In [9]: p = pypol.poly1d([1, -3, 3, -5])
In [10]: roots.durand_kerner(p)
Out[10]:
[(0.20629947401590029+1.3747296369986026j),
(0.20629947401590013-1.3747296369986026j),
(2.5874010519681994+0j)]
But the question is: why does it work with a different complex numbers comparation??
UPDATE
Now it works, and I've done some tests:
In [1]: p = pypol.poly1d([1, -3, 3, -1])
In [2]: p
Out[2]: + x^3 - 3x^2 + 3x - 1
In [3]: pypol.roots.cubic(p)
Out[3]: (1.0, 1.0, 1.0)
In [4]: durand_kerner(p)
Out[4]:
((1+0j),
(1.0000002484566535-2.708692281244913e-17j),
(0.99999975147728026+2.9792265510301965e-17j))
In [5]: q = x ** 3 - 1
In [6]: q
Out[6]: + x^3 - 1
In [7]: pypol.roots.cubic(q)
Out[7]: (1.0, (-0.5+0.8660254037844386j), (-0.5-0.8660254037844386j))
In [8]: durand_kerner(q)
Out[8]: ((1+0j), (-0.5-0.8660254037844386j), (-0.5+0.8660254037844386j))

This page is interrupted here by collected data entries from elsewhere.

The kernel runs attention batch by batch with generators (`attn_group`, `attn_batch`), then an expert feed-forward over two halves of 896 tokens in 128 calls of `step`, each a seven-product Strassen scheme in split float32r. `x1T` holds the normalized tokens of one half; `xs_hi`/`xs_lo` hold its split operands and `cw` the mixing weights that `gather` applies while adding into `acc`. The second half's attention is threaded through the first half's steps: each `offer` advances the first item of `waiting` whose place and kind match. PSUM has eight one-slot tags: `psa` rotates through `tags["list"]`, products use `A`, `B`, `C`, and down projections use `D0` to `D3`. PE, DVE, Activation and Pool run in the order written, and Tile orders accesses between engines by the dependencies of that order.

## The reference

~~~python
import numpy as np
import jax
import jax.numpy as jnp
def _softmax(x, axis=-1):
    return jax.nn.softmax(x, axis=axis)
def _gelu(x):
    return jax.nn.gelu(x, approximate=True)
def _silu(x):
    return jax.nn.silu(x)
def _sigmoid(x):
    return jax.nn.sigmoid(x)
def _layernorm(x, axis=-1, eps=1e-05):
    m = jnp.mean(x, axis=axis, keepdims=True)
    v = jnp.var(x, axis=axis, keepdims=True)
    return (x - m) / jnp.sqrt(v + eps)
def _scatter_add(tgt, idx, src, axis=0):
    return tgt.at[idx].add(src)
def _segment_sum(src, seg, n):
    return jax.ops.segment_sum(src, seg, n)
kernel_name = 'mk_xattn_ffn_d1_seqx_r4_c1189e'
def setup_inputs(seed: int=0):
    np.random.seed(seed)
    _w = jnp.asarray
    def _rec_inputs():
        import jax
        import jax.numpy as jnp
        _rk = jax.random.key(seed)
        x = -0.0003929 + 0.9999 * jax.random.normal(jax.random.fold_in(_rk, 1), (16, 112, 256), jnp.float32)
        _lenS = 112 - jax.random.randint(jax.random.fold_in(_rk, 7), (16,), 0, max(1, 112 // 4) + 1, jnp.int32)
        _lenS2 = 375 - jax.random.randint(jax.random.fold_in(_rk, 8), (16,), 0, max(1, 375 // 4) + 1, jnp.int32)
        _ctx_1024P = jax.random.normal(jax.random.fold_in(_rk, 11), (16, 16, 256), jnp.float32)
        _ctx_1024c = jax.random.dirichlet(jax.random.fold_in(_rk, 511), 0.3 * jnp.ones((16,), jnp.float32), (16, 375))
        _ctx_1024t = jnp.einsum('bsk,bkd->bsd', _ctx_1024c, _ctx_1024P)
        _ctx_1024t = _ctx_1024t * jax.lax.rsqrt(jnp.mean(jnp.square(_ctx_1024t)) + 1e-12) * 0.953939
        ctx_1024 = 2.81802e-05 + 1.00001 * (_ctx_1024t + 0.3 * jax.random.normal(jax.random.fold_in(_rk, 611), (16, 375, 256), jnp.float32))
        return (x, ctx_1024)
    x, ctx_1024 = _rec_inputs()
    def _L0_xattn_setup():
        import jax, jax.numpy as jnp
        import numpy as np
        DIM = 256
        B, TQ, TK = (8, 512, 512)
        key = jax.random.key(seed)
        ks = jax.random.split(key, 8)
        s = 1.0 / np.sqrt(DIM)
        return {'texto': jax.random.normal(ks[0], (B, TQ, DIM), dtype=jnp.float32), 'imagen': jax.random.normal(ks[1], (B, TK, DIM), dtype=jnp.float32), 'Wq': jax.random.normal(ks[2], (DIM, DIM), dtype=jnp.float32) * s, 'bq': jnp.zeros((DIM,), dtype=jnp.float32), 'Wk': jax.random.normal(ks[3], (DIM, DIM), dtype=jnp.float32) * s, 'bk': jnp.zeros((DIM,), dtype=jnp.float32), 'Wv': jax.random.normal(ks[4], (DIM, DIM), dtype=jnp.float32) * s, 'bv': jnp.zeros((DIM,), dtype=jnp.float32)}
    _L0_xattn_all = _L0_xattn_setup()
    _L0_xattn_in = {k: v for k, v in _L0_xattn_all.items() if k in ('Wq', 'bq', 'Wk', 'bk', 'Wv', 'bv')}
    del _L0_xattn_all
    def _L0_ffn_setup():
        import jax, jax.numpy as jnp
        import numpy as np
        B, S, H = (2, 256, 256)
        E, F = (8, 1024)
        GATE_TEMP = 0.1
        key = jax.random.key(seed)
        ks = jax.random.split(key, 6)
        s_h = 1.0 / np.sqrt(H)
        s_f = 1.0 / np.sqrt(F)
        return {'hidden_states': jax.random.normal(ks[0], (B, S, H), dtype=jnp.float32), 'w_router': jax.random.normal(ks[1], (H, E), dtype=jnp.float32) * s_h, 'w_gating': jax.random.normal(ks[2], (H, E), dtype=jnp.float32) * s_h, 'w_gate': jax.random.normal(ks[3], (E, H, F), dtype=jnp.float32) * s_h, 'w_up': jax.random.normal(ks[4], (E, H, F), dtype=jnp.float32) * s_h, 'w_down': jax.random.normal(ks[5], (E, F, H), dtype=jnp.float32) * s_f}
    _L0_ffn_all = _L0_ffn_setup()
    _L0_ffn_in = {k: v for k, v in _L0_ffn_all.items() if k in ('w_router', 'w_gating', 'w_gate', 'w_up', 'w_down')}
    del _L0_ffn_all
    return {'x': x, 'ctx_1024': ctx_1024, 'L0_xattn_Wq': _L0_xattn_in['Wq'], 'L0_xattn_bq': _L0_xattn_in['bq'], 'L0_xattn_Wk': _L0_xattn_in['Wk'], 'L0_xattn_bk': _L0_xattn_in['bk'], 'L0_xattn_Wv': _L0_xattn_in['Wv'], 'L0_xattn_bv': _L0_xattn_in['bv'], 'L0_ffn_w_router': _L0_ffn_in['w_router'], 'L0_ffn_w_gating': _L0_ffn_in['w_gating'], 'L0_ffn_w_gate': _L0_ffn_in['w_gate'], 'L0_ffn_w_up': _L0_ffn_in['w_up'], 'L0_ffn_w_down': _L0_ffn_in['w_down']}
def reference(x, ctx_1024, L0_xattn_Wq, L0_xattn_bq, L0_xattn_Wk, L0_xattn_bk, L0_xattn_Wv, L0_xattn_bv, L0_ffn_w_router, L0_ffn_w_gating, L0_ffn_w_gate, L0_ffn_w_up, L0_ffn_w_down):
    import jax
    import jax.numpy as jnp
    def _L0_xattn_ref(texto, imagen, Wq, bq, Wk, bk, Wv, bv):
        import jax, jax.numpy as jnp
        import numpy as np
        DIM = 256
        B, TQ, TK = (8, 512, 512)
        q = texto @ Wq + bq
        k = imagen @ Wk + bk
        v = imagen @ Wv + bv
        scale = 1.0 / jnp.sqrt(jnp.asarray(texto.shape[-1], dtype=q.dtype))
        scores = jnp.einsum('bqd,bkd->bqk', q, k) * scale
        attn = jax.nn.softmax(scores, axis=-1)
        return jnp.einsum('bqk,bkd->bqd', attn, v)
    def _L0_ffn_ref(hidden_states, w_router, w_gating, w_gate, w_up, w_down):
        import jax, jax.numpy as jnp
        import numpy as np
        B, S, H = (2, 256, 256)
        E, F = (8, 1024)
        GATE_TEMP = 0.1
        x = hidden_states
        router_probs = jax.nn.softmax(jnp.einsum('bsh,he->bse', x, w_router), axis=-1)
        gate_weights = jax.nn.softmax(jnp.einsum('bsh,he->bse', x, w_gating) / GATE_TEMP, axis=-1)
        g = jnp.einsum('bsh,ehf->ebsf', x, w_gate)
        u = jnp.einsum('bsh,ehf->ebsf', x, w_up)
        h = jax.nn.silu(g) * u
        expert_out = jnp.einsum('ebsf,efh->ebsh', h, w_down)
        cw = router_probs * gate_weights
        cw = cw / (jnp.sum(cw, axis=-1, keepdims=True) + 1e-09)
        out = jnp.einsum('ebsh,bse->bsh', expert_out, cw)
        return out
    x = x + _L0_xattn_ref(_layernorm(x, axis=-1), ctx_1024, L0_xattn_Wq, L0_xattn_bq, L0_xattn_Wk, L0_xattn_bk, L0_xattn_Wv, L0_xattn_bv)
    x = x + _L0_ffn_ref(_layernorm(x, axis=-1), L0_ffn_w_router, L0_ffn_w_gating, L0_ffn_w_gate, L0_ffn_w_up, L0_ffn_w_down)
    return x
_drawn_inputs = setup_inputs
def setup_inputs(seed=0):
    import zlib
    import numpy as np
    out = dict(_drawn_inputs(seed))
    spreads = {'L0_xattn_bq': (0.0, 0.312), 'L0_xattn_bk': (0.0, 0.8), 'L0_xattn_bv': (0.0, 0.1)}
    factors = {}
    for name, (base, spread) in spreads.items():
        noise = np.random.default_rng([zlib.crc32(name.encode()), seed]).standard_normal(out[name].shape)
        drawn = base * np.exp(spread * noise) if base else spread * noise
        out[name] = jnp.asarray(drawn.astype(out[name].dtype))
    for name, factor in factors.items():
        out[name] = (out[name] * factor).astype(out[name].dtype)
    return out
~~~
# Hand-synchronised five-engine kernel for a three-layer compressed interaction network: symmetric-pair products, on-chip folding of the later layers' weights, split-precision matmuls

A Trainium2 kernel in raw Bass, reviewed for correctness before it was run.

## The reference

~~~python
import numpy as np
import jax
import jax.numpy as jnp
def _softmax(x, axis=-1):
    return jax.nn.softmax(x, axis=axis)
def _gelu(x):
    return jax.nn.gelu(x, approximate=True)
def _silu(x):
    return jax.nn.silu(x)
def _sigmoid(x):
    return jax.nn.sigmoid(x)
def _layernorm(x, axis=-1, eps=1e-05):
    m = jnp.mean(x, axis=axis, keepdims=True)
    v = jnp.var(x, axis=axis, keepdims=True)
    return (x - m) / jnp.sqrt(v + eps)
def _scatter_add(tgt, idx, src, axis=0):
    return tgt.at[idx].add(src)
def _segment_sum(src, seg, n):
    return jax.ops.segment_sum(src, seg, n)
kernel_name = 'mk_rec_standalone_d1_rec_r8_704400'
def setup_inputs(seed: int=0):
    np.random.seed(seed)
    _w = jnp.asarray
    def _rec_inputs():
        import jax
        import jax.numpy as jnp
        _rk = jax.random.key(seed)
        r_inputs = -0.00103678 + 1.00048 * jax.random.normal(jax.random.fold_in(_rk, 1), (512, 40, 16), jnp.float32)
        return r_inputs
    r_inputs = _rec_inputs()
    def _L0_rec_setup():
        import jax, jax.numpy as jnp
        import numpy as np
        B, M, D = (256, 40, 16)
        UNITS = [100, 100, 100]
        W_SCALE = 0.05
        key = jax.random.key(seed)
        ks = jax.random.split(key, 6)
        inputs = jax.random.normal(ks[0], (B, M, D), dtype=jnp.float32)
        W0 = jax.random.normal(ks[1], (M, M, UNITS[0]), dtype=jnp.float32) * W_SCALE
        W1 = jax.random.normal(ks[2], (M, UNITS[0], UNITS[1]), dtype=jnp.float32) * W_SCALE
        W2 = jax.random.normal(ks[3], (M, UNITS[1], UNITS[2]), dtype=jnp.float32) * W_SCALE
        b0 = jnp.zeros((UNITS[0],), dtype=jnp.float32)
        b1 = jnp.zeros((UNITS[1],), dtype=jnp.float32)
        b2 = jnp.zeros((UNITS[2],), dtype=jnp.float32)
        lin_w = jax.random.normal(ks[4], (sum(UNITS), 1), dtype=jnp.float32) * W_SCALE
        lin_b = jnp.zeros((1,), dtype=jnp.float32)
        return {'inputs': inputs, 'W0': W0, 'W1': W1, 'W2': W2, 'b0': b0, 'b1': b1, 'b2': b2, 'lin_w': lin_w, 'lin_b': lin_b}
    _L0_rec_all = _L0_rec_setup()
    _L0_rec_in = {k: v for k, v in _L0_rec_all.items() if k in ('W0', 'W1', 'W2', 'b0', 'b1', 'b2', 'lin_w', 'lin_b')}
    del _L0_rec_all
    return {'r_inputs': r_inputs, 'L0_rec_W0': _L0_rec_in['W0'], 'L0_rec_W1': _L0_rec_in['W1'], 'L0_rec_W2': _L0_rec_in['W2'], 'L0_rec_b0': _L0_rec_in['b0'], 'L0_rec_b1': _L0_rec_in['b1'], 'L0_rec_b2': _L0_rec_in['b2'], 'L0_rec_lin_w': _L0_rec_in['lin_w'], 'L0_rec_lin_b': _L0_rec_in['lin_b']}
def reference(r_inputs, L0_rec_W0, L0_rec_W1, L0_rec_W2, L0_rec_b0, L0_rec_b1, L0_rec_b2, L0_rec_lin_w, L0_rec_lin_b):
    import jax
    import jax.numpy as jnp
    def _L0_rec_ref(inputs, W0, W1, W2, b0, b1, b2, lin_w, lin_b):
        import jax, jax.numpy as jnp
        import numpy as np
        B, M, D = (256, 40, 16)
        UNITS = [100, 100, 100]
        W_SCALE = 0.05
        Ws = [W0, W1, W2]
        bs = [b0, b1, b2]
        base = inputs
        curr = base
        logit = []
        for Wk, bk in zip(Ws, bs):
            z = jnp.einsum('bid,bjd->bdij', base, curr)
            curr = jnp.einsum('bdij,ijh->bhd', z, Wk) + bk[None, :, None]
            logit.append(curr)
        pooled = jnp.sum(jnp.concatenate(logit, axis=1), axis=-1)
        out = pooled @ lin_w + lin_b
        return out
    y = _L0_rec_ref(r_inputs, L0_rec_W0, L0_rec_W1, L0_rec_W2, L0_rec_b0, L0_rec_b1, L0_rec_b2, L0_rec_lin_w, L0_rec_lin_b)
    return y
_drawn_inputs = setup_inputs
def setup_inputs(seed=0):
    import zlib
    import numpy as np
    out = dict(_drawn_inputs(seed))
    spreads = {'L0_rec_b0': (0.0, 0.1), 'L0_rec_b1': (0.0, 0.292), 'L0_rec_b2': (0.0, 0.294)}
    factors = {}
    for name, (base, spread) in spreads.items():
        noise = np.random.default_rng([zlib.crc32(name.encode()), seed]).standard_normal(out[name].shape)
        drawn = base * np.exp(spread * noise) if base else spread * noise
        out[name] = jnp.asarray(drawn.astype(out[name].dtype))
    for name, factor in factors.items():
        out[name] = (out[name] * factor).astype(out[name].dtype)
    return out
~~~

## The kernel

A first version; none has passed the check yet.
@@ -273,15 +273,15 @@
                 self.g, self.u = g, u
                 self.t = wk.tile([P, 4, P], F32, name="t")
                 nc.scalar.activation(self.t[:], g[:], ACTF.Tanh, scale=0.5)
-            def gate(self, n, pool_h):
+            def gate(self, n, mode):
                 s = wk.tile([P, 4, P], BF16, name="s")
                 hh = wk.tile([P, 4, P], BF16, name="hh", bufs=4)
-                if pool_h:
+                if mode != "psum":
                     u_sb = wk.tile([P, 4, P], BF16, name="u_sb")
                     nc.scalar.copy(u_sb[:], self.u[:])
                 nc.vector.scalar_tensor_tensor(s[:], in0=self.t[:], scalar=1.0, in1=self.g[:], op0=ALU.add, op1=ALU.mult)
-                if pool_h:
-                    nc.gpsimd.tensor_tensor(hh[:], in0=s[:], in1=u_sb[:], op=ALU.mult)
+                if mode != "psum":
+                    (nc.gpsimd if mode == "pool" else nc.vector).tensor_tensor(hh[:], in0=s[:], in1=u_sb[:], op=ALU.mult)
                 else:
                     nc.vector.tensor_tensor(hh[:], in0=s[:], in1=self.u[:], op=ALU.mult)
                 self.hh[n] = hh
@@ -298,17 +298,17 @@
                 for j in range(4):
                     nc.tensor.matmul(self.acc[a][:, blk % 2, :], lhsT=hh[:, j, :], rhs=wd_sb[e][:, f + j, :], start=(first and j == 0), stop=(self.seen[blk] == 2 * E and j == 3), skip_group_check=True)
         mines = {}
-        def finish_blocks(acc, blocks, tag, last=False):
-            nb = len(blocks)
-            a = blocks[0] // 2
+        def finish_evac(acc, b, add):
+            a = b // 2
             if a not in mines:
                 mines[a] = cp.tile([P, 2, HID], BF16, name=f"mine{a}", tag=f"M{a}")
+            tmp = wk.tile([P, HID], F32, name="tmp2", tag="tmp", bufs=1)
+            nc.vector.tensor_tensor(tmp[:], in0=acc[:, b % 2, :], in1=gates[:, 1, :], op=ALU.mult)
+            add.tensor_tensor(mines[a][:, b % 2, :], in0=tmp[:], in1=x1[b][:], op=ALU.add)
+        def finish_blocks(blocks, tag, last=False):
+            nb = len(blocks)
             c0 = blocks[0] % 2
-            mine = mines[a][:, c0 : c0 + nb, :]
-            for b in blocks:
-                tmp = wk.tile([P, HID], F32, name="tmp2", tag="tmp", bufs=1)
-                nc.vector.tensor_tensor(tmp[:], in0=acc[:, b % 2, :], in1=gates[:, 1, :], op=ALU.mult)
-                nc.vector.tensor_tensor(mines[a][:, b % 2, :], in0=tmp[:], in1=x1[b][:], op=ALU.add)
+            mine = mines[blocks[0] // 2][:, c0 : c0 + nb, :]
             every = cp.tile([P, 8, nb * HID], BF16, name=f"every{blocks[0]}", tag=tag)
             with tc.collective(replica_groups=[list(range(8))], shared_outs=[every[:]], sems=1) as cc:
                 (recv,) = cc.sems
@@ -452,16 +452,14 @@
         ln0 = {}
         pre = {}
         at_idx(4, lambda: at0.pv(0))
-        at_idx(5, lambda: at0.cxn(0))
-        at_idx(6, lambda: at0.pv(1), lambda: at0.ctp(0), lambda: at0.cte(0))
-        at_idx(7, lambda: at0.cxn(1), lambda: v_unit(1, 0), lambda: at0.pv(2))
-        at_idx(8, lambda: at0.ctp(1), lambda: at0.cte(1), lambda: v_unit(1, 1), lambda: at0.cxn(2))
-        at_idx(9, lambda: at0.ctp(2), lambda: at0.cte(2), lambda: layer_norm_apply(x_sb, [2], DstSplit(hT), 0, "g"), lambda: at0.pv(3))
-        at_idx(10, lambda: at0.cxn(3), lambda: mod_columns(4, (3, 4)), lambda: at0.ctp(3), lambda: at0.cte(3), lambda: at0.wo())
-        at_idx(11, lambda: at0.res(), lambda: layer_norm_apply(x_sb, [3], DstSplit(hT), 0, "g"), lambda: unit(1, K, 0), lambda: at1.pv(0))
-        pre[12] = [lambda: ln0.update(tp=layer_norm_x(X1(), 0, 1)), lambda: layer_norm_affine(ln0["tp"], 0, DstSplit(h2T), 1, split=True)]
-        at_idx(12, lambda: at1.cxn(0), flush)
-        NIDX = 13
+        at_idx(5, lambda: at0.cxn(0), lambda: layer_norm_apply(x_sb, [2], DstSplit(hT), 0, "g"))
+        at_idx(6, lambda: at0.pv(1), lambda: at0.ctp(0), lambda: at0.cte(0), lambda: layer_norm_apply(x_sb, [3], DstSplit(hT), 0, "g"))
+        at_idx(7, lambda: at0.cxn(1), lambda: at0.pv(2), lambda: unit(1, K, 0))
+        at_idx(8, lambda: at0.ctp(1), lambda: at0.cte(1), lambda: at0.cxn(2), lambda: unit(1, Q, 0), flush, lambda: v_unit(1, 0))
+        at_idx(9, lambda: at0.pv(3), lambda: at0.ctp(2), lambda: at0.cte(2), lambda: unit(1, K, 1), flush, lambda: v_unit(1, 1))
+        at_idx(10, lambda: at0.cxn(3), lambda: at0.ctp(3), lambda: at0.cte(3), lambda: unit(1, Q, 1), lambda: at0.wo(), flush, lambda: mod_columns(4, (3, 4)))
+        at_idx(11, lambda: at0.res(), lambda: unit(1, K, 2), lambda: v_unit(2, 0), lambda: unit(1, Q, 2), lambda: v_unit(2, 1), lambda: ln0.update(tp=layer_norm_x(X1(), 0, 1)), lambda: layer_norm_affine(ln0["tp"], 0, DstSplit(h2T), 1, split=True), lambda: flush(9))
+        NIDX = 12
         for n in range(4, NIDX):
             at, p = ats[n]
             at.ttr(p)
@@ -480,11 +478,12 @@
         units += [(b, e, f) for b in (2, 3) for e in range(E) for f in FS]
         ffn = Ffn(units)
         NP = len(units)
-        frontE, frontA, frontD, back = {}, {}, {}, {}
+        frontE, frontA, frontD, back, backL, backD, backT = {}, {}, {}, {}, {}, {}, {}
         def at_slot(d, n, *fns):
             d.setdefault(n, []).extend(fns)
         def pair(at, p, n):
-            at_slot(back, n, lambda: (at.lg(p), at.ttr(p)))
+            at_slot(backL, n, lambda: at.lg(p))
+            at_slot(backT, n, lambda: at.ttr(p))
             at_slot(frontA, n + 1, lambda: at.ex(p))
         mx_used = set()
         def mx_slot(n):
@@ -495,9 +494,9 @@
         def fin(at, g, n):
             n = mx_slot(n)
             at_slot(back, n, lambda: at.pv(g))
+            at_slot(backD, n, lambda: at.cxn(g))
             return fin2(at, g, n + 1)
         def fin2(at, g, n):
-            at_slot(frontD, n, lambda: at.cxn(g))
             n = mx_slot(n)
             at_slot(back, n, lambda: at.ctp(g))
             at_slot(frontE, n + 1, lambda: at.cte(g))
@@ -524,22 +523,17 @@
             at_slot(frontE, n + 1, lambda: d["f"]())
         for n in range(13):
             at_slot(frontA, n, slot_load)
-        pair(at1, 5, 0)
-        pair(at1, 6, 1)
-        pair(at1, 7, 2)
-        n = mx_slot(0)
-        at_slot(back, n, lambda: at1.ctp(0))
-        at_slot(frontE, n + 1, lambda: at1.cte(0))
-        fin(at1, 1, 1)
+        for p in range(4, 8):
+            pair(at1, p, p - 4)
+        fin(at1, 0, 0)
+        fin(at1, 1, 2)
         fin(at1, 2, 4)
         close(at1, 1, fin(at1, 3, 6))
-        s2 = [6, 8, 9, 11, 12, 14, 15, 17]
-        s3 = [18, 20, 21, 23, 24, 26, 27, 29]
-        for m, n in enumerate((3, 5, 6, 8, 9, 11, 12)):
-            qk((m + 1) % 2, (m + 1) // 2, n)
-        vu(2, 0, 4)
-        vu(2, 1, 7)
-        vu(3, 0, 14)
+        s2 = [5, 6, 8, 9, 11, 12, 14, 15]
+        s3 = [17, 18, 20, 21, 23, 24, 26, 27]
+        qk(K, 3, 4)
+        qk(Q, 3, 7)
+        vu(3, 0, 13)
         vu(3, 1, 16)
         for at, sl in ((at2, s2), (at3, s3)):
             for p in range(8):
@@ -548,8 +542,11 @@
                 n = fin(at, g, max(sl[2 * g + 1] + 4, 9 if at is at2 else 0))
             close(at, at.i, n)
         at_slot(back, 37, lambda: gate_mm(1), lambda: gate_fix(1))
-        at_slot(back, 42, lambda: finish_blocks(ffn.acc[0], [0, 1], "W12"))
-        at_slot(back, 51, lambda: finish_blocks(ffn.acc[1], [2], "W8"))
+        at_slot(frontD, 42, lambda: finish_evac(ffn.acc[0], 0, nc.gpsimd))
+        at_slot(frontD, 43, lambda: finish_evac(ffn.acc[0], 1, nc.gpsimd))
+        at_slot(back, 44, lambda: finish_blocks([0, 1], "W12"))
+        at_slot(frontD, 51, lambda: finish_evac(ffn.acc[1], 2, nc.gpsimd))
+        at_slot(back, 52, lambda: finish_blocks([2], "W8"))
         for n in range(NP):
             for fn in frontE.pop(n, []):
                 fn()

如果你对这篇内容有疑问,欢迎到本站社区发帖提问 参与讨论,获取更多帮助,或者扫码二维码加入 Web 技术交流群。
绑定邮箱获取回复消息
由于您还没有绑定你的真实邮箱,如果其他用户或者作者回复了您的评论,将不能在第一时间通知您!
发布评论
评论(2)
你的算法看起来不错,它对我有用,维基百科中的示例
给出了
Your algorithm looks fine, and it works for me for the example in the wikipedia
gives
关于您的“EDIT 5”:发生这种情况是因为 str() 没有将数字格式化为完整精度。
所以不要这样做。
无论如何,代码中的相等性测试:
是多余的;如果
n == root[i],那么abs(n - root[i])将为零,所以你可以做只是并投入一些努力来工作epsilon 的默认值应该是什么;正如我在评论中指出的,解决
X**3 == 1收敛,但您的默认 epsilon 太小,无法永远阻止它循环。1.12e-16看起来对于默认 epsilon 来说是更好的选择。为了娱乐,尝试不适合的 Poly([-1, 3, -3, 1]) ...三个根都等于 (1+0j) ...它需要超过 600 次迭代,并且最后 10 次或因此迭代会惊人地跳跃,直到它从左域的远处得出一个合理的解决方案。
About your "EDIT 5": this happens because str() doesn't format numbers to the full precision.
So don't do that.
In any case, the equality test in your code:
is redundant; if
n == roots[i], thenabs(n - roots[i])will be zero, so you could do justand put a bit of effort into working out what the default for
epsilonshould be; as I pointed out in a comment, solvingX**3 == 1converges but your default epsilon is too small to stop it looping forever.1.12e-16looks like a better bet for the default epsilon.For amusement, try the unsuited Poly([-1, 3, -3, 1]) ... three roots all equal to (1+0j) ... it takes over 600 iterations, and the errors in the last 10 or so iterations jump about astonishingly until it just arrives at a reasonable solution from far out in left field.